Guy Warren, CEO at ITRS.
Technological glitches, especially when it comes to banking applications, can lead to major reputational damage. Lloyds TSB learnt this the hard way when frustrated customers took to Twitter to criticise the company, as they were unable to access their bank accounts between April 21st-22nd.
What started as a botched IT migration spiralled into chaos with up to 1.9 million customers encountering login problems. A number of customers also were able to view information about other customers. The FCA and the Information Commissioner’s Office are investigating the issue and have the authority to fine the bank for the failed system upgrade and alleged data breach. The reputational damage to TSB will likely be even greater.
At least superficially, what customers demand is simple. They want 24/7 access to banking applications, without delay or error. However, from the banks’ perspective, achieving these high levels of application availability and production stability in today’s highly complex application landscape is an increasingly tough challenge. This is the stuff of nightmares for banking CIOs, who stay up at night fearing a production meltdown and crowds of angry customers.
No organisation, however large or small, is immune to productions issues. Even a large, experienced organisation, which has been running the IT environment for many years can have serious issues, as demonstrated by the TSB incident. The rate of change is increasing as new platforms and improvements to the systems are put live at an ever-increasing rate.
More than ever, IT strategy needs to be aligned with providing maximum availability for users. There are four distinct disciplines needed to achieve Production Stability:
- Testing – It may be obvious, but the quality of the testing of a change directly impacts production stability.
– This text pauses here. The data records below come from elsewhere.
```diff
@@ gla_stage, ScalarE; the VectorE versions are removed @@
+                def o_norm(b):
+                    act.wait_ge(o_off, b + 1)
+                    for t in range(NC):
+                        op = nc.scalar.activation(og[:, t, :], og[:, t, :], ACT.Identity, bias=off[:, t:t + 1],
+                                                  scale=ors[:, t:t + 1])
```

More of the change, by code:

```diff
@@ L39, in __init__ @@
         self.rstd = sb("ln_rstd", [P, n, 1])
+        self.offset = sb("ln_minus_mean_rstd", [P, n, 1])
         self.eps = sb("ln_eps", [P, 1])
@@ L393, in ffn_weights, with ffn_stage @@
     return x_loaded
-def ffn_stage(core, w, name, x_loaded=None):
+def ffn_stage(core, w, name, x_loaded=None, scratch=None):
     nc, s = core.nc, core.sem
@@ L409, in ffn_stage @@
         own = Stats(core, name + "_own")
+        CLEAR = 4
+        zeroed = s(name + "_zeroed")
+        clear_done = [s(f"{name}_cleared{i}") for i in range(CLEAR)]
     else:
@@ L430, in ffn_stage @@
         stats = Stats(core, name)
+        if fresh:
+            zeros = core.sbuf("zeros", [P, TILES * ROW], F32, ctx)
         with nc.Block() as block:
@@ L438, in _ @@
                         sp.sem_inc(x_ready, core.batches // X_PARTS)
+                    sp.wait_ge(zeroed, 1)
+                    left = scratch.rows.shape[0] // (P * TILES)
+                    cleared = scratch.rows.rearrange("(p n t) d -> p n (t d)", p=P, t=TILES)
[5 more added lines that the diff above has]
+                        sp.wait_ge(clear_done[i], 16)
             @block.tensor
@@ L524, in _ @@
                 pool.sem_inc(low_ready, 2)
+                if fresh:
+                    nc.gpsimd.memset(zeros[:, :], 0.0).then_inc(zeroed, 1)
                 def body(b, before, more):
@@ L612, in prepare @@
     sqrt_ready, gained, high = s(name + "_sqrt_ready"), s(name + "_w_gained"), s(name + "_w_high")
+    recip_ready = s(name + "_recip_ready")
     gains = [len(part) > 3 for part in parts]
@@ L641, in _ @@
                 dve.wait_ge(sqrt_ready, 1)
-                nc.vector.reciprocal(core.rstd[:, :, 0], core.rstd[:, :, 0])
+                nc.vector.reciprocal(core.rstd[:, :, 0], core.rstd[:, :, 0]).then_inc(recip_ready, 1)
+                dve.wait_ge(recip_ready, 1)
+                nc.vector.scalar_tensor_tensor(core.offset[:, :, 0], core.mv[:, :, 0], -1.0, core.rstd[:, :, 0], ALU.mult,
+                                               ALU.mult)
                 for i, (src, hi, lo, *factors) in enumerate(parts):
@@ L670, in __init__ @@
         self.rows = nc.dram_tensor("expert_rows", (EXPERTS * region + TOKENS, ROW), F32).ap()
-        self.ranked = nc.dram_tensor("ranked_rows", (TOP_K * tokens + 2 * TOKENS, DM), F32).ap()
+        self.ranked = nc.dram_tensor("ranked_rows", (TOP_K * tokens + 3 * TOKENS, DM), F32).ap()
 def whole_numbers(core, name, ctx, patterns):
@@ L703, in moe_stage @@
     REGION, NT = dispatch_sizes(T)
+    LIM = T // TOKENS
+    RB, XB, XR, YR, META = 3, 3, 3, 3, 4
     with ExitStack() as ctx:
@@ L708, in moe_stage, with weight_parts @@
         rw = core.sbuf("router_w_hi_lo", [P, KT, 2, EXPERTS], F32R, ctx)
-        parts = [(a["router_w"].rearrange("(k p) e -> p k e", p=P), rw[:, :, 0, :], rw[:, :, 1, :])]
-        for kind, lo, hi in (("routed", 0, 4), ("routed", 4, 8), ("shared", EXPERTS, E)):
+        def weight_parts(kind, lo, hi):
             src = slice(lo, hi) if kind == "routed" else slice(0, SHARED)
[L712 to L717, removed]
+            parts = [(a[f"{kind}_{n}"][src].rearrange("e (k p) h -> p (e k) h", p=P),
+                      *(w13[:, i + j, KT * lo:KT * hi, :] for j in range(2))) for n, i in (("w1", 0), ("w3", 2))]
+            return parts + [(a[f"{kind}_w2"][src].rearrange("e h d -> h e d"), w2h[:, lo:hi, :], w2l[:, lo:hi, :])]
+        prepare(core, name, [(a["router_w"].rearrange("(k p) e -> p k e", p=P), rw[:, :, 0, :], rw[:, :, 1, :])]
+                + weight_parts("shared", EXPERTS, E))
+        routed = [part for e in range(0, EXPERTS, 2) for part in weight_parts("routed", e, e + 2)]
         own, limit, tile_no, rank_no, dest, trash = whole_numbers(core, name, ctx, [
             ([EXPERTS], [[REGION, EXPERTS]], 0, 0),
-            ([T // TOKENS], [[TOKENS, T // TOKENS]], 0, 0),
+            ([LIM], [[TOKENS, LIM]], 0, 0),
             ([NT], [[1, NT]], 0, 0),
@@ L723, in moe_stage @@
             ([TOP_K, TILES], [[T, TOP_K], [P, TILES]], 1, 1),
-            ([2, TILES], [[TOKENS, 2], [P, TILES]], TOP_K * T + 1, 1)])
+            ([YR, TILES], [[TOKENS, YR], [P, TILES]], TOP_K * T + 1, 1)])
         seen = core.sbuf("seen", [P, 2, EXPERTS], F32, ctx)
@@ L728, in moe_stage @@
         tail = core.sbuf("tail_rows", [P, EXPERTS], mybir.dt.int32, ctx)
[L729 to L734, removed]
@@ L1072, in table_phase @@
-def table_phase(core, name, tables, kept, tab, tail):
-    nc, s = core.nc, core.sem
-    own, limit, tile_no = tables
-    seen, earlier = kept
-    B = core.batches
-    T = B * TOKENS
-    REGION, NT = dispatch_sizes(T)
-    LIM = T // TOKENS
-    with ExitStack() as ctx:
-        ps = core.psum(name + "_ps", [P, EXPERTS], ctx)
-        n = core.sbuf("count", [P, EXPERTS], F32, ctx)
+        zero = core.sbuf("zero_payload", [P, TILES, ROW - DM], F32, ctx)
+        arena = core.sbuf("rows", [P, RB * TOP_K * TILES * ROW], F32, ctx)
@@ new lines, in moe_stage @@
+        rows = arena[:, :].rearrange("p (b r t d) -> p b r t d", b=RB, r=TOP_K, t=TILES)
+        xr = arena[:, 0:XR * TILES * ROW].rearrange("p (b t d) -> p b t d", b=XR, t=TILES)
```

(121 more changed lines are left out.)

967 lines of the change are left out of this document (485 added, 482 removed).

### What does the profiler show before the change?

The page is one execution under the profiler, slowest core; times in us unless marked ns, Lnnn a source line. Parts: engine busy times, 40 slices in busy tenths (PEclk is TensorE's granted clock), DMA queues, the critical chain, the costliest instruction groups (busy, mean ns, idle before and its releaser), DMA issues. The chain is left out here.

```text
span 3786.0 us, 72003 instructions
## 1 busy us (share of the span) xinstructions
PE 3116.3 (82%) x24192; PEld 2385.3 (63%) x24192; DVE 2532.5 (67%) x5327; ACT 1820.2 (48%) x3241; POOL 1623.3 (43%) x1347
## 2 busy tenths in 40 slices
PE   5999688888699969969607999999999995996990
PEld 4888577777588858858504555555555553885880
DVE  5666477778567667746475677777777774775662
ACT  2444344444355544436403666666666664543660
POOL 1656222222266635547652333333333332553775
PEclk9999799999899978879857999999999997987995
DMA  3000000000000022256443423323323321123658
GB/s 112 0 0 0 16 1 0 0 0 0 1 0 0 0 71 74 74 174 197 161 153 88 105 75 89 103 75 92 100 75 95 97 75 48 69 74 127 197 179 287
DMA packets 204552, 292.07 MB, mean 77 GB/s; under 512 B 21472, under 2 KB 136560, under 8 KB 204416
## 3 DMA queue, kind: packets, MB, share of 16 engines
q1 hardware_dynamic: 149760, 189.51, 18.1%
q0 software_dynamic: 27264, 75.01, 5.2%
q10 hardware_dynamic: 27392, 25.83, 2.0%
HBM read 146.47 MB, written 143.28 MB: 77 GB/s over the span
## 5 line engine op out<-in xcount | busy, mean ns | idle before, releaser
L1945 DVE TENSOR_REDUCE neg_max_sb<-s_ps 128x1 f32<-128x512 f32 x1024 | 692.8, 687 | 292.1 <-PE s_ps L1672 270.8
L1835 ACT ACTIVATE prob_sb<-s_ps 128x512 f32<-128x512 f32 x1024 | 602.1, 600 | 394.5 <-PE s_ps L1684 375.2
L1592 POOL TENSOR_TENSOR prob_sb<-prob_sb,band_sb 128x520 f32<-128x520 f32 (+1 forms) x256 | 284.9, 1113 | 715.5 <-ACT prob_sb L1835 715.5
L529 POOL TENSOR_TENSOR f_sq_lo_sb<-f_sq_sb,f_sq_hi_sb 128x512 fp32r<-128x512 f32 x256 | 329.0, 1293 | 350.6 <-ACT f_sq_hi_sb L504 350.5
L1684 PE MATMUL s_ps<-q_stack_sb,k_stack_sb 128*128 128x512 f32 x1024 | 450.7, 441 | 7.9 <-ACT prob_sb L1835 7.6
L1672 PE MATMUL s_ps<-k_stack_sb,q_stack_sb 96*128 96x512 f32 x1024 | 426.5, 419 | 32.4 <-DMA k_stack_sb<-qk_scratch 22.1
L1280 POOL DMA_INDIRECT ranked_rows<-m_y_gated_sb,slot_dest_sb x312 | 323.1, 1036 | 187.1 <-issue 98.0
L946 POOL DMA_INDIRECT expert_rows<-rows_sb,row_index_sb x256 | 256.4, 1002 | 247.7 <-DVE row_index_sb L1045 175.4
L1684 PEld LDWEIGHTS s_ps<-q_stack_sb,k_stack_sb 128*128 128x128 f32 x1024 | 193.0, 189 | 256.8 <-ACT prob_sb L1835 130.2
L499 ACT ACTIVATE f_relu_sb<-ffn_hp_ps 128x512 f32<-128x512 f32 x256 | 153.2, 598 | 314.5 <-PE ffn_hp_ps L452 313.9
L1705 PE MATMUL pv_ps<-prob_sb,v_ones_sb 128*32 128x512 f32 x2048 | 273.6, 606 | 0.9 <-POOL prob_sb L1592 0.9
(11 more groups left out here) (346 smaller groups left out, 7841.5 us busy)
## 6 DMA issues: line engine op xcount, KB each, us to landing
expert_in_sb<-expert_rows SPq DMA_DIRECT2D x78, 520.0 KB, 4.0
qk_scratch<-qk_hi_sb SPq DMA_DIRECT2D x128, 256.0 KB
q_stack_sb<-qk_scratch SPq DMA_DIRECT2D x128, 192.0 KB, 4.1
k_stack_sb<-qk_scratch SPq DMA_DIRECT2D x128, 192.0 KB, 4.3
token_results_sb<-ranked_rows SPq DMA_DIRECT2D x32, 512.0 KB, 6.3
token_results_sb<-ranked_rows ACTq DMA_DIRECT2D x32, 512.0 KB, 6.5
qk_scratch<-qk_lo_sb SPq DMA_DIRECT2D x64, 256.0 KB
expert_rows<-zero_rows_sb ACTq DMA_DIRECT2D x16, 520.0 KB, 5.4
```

The testing must not only cover the new functionality that is being put live, but also the existing functionality which is expected to be un-changed (regression testing). Where the software is going to run on a variety of different computers, the testing of all versions and all platforms/browsers/OS. The testing must also cover so called ‘non-functional’ testing, testing the performance and stability of the software under load, ensuring that the change hasn’t degraded performance or introduced memory leaks or other issues. It should also test that the supportability is effective, with instrumentation to support diagnostics, and proper monitoring is possible (see point number 4).
- Resilient Architecture – In the modern world, we have to expect that software or hardware will fail and applications needs to be designed to cater for this. Either manually or automatically, the application needs to switch to a new platform to continue delivering the service. The more critical the application, the more automated fail over needs to be. Single points of failure (items which if they fail can’t be replaced quickly or easily) need to be understood and monitored very carefully.
- Change Management – This is a skill and competency all of its own. Detailed ‘roll in’ and roll out’ plans, practice and timings, with ‘go’ and ‘no go’ decision points, post implementation testing and verification are all key to having solid change management in the enterprise. Inevitably, the more changes you attempt to tackle in your change windows, the higher the risk of a change not working.
- Proactive Monitoring & Alerting – In a large IT infrastructure with thousands or tens of thousands of computers, it is impossible for humans to watch all the critical metrics on all the boxes. You require monitoring tools collecting the data and checking for abnormal or unacceptable conditions, and sending alerts or taking action directly to rectify the condition. If you require very high availability, then the data collection and the rules engine need to be real time collection and continuous evaluation of alert conditions, as it is with ITRS Geneos. Most tools average or aggregate the data, and only run the rules on an interval basis of 1 minute or 5 minutes.
High availability is not easy to achieve. But for traditional banks to remain competitive in an era of increasing competition from fintech challengers, they will need to continuously improve in all of these disciplines, whilst still remaining responsive to the changes that the business needs.